According to a survey conducted for the National Retail
Foundation (NRF), the average American family with children will open their
wallets wider this year and spend $594.44 on back-to-school shopping—a 5.4%
increase compared to last year! Amidst a slowing economy and $4 per gallon
gasoline, is such a gain feasible or is it wishful thinking on the part of an
organization that encourages rising spending? A contrasting survey by Deloitte
& Touche (http://www.deloitte.com/dtt/press_release/0,1014,sid%253D2281%2526cid%253D217302,00.html)
found that 71% of parents plan on spending less on back-to-school shopping than
last year. With imprecise forecasts such as these, it is important to apply
common sense. Yes, spiraling energy costs and household net worth will change shopping
habits. But school supplies, basic clothing, and certain electronics remain
necessities.
It’s more likely that consumers will change where they buy
than what.
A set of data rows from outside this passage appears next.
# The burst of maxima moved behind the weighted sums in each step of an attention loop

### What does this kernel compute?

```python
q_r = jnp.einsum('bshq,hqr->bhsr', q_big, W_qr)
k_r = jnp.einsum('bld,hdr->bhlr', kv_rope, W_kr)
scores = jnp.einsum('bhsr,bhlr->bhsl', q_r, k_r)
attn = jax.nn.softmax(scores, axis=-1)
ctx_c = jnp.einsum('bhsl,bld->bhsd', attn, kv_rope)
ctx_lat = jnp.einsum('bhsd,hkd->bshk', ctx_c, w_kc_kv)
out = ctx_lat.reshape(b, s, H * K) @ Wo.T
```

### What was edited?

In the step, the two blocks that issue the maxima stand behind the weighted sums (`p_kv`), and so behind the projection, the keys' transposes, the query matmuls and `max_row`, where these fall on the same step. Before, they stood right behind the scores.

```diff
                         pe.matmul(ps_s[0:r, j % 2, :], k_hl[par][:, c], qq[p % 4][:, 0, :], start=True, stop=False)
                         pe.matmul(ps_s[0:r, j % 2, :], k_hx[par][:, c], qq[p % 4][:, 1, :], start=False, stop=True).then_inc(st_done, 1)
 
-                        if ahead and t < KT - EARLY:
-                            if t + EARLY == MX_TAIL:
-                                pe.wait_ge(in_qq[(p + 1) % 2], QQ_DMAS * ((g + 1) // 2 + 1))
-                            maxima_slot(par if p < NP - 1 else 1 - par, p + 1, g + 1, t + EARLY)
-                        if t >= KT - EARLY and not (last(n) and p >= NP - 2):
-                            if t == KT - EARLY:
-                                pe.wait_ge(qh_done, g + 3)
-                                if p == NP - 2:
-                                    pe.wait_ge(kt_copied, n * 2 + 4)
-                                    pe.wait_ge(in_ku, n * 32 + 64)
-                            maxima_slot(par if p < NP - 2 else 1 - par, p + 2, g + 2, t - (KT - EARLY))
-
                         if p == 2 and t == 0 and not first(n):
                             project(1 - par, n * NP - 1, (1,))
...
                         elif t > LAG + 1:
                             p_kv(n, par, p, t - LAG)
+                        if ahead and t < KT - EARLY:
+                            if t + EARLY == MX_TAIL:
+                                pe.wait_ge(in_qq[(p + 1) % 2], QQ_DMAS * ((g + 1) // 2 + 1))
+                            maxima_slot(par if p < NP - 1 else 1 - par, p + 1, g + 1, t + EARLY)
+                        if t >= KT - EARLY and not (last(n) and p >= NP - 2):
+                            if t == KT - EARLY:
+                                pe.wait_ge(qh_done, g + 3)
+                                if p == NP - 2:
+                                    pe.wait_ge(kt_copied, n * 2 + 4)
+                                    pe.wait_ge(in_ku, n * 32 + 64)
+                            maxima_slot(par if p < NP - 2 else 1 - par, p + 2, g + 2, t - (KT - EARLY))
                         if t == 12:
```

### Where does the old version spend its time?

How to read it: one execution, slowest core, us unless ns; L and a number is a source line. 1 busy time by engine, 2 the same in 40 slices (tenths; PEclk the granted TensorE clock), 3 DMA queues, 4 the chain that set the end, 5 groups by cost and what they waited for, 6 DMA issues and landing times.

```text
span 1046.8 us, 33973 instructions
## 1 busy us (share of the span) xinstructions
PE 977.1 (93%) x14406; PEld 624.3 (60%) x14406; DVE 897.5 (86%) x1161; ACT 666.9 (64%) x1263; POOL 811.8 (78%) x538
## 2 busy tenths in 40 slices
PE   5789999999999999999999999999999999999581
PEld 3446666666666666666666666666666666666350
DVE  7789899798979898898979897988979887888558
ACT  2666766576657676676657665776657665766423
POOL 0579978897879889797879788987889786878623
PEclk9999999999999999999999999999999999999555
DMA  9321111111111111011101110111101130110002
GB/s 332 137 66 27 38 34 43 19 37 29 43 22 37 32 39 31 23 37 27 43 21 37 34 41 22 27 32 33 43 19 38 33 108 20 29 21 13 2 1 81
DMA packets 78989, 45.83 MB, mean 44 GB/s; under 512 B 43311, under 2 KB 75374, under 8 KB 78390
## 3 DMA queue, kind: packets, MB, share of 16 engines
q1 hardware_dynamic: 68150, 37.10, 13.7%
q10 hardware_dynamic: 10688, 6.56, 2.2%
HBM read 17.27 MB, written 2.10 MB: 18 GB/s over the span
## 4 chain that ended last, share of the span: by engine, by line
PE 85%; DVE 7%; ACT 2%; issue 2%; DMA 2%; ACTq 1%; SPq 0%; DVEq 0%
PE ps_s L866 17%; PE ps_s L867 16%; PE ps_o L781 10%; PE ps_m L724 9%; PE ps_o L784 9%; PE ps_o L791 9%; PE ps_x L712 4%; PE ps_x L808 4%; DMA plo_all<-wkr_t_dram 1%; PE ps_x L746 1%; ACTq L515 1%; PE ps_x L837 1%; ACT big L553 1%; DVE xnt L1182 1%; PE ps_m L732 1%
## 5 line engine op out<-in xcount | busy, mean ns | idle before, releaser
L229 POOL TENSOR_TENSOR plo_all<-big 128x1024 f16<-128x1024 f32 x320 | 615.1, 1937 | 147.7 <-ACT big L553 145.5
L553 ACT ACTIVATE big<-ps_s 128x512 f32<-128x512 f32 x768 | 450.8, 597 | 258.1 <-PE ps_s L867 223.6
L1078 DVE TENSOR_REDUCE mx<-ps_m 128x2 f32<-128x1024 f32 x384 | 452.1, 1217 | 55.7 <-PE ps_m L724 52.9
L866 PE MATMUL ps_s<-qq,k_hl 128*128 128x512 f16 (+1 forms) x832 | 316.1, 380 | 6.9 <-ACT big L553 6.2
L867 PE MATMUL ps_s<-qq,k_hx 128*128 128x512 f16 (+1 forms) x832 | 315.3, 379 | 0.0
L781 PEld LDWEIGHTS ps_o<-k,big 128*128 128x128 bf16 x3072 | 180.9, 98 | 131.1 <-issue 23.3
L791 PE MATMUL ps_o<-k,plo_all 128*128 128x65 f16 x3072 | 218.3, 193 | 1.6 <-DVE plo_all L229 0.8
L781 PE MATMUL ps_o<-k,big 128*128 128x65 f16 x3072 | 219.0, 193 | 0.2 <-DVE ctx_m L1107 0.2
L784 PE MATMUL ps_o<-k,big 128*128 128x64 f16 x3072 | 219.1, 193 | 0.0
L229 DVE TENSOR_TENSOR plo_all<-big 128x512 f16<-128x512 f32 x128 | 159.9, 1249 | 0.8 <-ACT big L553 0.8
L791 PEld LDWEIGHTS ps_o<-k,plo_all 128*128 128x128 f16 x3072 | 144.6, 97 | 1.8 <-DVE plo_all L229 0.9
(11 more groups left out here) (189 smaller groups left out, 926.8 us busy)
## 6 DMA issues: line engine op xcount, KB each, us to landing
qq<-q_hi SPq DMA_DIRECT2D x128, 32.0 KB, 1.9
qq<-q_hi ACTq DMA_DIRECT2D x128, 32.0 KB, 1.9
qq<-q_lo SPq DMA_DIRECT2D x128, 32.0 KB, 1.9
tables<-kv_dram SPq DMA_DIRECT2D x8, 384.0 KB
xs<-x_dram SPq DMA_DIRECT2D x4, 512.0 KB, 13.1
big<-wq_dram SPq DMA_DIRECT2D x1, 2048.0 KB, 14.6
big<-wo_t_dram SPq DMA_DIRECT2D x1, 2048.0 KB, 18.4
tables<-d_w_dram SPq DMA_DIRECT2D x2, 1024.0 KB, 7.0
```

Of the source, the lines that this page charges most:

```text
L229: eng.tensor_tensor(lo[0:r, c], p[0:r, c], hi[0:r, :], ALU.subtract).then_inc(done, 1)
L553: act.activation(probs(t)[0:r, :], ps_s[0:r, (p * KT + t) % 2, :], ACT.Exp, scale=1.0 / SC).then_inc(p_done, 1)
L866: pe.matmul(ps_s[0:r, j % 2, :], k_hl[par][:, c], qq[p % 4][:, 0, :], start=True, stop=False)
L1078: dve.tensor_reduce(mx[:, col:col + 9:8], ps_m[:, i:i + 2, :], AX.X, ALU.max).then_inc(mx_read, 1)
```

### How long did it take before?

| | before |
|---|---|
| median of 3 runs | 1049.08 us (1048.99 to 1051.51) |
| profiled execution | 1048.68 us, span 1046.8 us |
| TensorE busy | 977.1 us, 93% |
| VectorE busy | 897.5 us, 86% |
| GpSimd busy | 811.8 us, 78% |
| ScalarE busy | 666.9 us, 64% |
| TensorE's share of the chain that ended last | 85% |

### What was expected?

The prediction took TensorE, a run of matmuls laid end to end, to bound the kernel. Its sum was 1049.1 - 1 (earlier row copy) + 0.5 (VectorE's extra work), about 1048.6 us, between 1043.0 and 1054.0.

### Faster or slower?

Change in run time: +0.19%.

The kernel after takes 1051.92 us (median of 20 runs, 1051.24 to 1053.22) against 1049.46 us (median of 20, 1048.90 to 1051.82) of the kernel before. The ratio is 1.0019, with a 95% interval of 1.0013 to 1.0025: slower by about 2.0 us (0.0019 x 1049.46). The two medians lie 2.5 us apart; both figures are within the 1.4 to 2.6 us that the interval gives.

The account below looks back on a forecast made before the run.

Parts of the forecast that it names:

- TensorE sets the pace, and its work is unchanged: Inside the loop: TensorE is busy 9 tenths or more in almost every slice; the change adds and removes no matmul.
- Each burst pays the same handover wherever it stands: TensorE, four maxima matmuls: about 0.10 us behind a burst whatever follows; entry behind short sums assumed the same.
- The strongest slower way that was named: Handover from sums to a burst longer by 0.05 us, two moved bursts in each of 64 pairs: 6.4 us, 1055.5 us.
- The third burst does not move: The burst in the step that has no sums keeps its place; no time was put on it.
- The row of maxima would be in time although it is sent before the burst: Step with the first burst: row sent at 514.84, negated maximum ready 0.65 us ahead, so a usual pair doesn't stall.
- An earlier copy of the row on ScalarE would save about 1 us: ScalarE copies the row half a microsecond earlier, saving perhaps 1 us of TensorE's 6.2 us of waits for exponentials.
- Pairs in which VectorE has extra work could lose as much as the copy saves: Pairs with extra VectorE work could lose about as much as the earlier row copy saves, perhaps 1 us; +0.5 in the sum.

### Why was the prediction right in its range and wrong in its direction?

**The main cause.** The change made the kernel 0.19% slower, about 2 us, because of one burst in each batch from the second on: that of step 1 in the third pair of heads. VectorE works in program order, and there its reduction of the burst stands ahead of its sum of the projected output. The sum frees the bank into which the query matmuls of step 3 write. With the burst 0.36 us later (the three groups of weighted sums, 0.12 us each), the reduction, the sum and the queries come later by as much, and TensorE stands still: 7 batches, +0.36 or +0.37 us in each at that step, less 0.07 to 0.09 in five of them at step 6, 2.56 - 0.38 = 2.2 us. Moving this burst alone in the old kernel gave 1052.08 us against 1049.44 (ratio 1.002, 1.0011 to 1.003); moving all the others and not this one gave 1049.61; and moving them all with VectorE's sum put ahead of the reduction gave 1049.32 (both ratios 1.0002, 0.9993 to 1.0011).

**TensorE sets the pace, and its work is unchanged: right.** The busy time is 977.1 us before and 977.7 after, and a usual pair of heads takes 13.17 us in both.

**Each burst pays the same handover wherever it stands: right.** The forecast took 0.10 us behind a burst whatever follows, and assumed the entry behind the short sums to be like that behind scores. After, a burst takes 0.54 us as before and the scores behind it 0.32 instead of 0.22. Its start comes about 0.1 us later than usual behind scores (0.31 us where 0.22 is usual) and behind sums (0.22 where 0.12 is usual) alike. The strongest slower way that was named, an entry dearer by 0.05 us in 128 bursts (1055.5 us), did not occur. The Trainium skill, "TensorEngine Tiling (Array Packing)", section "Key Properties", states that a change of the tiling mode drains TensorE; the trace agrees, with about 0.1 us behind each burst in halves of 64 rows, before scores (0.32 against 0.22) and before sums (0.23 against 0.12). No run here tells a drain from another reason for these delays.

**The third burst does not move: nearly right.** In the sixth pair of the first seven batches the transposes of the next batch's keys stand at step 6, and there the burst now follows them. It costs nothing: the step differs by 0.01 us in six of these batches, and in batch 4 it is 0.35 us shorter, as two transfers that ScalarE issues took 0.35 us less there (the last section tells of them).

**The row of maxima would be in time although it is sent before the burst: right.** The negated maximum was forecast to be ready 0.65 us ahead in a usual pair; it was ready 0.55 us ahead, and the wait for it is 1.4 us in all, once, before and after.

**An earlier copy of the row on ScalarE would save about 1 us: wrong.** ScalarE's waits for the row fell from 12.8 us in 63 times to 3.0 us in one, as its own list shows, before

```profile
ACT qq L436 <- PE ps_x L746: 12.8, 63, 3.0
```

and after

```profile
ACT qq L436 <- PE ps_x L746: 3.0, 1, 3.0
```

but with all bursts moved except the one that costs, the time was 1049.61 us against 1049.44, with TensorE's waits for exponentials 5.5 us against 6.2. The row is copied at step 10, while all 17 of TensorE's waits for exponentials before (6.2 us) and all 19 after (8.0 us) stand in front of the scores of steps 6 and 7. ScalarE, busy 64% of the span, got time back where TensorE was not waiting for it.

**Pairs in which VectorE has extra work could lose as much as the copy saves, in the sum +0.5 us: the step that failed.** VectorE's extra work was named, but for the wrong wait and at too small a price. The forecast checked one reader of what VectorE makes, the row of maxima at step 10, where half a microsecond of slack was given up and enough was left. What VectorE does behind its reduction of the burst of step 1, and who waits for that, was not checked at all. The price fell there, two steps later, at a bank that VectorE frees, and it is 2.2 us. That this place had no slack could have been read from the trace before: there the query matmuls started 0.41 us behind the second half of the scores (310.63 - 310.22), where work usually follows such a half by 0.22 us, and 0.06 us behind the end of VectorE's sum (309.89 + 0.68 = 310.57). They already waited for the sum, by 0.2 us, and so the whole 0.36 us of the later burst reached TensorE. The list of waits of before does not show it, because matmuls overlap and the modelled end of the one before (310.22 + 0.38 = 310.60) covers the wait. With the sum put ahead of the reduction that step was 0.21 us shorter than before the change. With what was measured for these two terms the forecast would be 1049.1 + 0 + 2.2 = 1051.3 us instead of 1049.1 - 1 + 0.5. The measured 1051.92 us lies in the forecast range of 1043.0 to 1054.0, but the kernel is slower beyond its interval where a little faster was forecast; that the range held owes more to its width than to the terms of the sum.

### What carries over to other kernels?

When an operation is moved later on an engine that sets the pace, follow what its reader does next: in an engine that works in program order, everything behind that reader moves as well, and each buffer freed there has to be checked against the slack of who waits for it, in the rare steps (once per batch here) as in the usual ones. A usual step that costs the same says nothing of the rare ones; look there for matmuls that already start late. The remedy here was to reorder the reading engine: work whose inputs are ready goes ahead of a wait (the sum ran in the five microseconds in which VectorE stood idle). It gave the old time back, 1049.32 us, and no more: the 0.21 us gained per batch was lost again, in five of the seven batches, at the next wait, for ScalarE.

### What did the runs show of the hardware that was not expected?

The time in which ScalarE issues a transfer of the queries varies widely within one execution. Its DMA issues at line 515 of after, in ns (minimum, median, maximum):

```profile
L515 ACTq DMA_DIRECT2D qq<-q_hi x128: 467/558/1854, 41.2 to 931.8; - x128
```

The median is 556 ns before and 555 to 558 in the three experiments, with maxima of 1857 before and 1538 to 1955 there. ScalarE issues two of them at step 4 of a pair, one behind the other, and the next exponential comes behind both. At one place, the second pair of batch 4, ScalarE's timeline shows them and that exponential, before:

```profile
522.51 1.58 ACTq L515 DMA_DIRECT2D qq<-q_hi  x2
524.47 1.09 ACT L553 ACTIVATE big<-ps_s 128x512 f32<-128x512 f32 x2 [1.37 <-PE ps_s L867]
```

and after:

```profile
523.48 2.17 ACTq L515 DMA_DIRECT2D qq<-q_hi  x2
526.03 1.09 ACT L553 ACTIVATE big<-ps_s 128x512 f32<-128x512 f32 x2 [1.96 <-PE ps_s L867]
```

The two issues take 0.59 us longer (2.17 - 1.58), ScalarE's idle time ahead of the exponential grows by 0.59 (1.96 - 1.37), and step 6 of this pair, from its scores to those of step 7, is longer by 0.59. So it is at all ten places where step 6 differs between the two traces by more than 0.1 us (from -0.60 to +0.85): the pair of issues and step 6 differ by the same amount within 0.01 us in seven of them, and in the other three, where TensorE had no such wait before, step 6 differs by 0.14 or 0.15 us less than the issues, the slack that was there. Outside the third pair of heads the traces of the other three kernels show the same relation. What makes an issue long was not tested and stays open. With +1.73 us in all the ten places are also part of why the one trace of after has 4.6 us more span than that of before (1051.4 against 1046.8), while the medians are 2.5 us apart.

The retailers and producers that are most affordable should benefit
the most from the changing distribution landscape of consumer spending.
Discount retailers like Staples, Inc. (SPLS) and Wal-Mart (WMT) should fare
well as shopper seek the basics at a discount. While there, a wondering eye
make create additional purchase opportunities, adding to the “must haves list.”
This is where Wal-Mart has an advantage.
Investors have embraced the stock—it is trading near a 52
week high. In Q1 of 2008, international sales increased by 22%. It has ridden
the globalization wave from 1991, when the company opened its first
international outpost in Mexico City, to Wal-Mart International making up 25.4%
of its most recent posted revenue. The division has been able to profit from
inroads made in Brazil, China, and India—and a presence in Russia could be imminent.
It is in the unique position of being able to capitalize on growing wealth—and
consumption--in emerging markets while at the same time becoming increasingly
attractive to American shoppers looking for a bargain.
Mr. Corn is CEO of Clear Indexes LLC. He holds no positions
in the stocks mentioned.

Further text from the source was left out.